■ Task brief ■
Filter on the word "becomes": copy each matching line from the listing below.

***

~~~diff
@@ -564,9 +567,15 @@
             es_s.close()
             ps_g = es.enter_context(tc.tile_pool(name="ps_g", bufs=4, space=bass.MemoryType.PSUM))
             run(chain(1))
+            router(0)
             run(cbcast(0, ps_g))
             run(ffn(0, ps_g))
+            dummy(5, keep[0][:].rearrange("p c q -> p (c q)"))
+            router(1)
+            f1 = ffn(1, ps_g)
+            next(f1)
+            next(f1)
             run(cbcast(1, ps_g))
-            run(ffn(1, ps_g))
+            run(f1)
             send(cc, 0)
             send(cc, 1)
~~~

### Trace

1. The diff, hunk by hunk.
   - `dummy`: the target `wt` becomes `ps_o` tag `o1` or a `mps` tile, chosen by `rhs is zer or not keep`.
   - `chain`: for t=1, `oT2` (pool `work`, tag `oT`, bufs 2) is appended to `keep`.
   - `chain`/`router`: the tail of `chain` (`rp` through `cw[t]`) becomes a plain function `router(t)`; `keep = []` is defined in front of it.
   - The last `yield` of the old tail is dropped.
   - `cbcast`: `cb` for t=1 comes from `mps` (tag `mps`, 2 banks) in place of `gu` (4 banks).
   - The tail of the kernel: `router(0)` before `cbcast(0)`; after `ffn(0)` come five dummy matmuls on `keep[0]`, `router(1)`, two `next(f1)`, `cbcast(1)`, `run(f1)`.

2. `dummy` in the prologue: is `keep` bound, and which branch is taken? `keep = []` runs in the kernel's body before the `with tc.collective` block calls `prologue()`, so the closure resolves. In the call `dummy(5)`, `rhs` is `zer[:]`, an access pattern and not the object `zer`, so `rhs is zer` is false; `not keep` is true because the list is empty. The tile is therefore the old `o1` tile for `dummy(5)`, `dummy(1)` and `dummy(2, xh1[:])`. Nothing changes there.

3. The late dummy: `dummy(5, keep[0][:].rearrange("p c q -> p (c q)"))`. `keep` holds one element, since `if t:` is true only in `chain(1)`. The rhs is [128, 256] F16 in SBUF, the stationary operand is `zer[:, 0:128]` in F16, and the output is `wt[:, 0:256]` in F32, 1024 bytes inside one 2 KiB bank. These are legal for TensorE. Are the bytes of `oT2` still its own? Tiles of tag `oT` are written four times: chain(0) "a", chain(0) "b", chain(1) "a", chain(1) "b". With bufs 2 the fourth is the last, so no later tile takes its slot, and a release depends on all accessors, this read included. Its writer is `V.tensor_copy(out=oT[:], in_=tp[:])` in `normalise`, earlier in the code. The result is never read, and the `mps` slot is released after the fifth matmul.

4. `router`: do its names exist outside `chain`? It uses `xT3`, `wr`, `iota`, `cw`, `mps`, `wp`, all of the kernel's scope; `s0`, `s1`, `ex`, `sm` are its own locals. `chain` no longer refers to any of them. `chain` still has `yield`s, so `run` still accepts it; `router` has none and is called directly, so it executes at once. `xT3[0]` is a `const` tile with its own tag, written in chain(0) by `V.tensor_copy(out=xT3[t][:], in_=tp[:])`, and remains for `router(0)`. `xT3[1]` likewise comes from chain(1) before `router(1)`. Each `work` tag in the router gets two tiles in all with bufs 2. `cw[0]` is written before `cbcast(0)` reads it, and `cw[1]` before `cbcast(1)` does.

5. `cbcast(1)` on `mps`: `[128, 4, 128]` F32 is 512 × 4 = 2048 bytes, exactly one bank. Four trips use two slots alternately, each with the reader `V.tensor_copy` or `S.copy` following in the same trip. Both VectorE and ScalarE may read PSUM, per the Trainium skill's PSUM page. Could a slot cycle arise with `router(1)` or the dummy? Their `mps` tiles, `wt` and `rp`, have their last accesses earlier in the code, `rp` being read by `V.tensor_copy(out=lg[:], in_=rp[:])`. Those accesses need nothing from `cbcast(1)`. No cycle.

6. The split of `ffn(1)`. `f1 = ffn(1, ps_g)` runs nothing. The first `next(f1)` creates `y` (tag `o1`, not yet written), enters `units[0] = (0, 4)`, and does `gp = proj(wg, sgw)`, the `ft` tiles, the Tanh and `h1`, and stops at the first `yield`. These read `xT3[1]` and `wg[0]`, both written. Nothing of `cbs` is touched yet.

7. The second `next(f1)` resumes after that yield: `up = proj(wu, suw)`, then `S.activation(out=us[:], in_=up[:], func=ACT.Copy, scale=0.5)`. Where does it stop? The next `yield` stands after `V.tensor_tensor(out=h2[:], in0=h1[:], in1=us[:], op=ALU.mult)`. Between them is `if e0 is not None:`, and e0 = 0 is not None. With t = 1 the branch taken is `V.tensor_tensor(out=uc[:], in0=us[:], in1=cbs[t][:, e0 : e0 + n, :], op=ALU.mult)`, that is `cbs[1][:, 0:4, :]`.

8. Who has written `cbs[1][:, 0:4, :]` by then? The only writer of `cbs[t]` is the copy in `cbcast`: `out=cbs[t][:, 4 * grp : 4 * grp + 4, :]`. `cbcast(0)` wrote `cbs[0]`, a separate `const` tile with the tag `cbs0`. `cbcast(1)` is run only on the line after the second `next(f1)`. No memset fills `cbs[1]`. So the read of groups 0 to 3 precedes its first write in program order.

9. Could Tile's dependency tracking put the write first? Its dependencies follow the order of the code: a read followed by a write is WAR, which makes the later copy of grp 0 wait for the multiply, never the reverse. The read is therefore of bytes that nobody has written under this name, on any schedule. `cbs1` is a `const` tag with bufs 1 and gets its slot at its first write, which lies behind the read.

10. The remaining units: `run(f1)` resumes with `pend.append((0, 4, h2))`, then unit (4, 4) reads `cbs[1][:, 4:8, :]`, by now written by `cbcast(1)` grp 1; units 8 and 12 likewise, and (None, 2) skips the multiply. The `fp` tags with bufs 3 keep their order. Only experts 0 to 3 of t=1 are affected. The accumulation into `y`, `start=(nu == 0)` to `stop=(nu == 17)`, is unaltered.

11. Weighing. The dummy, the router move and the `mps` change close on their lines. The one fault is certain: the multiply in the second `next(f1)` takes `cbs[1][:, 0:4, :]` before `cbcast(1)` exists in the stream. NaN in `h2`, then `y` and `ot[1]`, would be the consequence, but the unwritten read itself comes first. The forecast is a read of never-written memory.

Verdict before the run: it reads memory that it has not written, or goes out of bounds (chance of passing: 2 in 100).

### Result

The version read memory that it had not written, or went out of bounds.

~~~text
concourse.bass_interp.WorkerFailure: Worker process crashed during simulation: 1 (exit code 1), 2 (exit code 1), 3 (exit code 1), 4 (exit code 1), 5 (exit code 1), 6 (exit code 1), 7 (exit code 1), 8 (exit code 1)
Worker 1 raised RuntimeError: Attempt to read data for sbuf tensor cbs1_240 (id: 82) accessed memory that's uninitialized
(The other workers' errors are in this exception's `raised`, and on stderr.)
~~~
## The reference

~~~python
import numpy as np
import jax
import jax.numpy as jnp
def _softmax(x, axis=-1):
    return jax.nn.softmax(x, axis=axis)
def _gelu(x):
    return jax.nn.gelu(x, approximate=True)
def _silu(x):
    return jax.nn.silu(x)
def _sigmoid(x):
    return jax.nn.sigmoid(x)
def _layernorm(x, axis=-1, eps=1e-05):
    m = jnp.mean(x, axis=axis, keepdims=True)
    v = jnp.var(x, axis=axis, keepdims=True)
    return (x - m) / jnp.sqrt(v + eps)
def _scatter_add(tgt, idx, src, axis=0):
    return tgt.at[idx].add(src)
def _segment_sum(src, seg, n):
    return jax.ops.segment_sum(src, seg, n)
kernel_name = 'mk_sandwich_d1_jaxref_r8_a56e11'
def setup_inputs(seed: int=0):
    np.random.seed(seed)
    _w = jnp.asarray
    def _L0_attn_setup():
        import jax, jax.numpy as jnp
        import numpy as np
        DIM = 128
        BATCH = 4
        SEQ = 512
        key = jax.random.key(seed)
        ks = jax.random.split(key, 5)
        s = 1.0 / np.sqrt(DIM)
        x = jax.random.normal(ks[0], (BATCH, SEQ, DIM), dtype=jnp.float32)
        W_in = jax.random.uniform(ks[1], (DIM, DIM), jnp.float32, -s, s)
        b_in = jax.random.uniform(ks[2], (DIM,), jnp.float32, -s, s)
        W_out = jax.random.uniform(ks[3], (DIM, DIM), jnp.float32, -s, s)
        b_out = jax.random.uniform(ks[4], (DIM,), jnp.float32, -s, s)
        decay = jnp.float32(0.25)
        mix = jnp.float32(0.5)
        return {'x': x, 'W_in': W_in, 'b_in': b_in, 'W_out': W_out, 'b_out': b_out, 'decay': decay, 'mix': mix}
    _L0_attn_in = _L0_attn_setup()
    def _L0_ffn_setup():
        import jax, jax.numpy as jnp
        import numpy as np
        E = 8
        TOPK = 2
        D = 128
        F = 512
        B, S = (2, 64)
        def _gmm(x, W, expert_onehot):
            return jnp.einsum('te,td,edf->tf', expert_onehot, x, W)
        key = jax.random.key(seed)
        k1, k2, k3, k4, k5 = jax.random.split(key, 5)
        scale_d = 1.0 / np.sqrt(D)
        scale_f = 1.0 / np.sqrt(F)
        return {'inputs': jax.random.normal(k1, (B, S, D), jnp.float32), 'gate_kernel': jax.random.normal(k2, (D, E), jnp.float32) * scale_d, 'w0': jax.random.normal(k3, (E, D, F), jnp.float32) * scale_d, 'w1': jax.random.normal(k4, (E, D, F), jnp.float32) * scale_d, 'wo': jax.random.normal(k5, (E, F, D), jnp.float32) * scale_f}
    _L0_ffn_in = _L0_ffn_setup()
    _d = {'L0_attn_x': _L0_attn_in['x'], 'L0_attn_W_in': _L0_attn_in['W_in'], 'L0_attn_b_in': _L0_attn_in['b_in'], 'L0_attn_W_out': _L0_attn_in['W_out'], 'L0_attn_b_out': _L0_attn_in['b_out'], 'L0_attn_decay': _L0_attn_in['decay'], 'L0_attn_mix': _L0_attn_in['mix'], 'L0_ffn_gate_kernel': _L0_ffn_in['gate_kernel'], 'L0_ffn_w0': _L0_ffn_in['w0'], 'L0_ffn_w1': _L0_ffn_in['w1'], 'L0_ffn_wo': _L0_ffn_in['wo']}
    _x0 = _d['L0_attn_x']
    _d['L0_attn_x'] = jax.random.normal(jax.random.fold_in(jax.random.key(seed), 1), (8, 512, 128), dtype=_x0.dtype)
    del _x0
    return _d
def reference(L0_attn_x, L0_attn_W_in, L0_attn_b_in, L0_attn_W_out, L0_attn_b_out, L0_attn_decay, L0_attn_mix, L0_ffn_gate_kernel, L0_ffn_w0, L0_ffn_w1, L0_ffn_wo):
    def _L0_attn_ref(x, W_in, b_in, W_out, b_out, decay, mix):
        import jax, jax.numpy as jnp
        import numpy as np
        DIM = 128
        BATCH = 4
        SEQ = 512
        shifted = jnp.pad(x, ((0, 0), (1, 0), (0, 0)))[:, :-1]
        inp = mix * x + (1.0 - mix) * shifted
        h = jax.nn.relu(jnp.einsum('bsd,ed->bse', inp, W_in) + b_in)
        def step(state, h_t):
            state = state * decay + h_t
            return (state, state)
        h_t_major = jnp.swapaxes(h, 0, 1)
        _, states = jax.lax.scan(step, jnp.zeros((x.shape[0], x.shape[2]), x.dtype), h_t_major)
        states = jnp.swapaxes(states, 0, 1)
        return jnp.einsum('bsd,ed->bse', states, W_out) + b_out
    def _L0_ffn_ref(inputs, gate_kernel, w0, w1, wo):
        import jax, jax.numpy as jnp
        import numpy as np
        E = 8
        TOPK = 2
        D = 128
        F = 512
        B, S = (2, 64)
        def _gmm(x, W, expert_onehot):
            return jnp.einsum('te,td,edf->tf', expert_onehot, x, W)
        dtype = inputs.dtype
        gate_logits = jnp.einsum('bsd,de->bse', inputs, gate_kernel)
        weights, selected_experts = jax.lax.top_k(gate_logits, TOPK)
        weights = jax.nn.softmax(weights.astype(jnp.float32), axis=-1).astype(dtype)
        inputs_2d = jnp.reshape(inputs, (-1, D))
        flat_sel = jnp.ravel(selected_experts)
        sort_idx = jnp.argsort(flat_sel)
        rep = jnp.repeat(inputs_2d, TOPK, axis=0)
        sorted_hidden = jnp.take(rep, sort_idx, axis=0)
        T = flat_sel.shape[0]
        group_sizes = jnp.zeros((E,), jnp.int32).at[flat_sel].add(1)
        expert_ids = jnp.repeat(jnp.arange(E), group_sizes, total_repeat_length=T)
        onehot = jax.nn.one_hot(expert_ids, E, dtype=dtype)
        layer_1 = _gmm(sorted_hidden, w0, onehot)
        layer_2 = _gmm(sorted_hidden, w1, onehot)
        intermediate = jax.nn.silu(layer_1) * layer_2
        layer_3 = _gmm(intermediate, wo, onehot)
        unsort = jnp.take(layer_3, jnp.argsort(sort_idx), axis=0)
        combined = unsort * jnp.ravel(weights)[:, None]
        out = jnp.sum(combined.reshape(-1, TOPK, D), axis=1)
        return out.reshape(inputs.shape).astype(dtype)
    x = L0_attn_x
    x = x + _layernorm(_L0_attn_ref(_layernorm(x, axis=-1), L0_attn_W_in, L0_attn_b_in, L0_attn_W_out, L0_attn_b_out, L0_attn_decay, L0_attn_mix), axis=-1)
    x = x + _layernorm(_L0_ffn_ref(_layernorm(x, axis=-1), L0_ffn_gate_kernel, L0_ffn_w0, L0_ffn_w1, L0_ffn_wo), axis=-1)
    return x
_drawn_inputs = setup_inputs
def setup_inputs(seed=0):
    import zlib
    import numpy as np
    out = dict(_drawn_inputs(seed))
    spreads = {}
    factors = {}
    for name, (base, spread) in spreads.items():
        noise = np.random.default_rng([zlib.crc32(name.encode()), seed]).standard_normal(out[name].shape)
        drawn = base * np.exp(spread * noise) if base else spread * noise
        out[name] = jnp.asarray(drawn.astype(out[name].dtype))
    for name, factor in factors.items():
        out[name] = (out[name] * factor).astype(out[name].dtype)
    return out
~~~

***

■ Answer for this exercise ■
   - `dummy`: the target `wt` becomes `ps_o` tag `o1` or a `mps` tile, chosen by `rhs is zer or not keep`.
   - `chain`/`router`: the tail of `chain` (`rp` through `cw[t]`) becomes a plain function `router(t)`; `keep = []` is defined in front of it.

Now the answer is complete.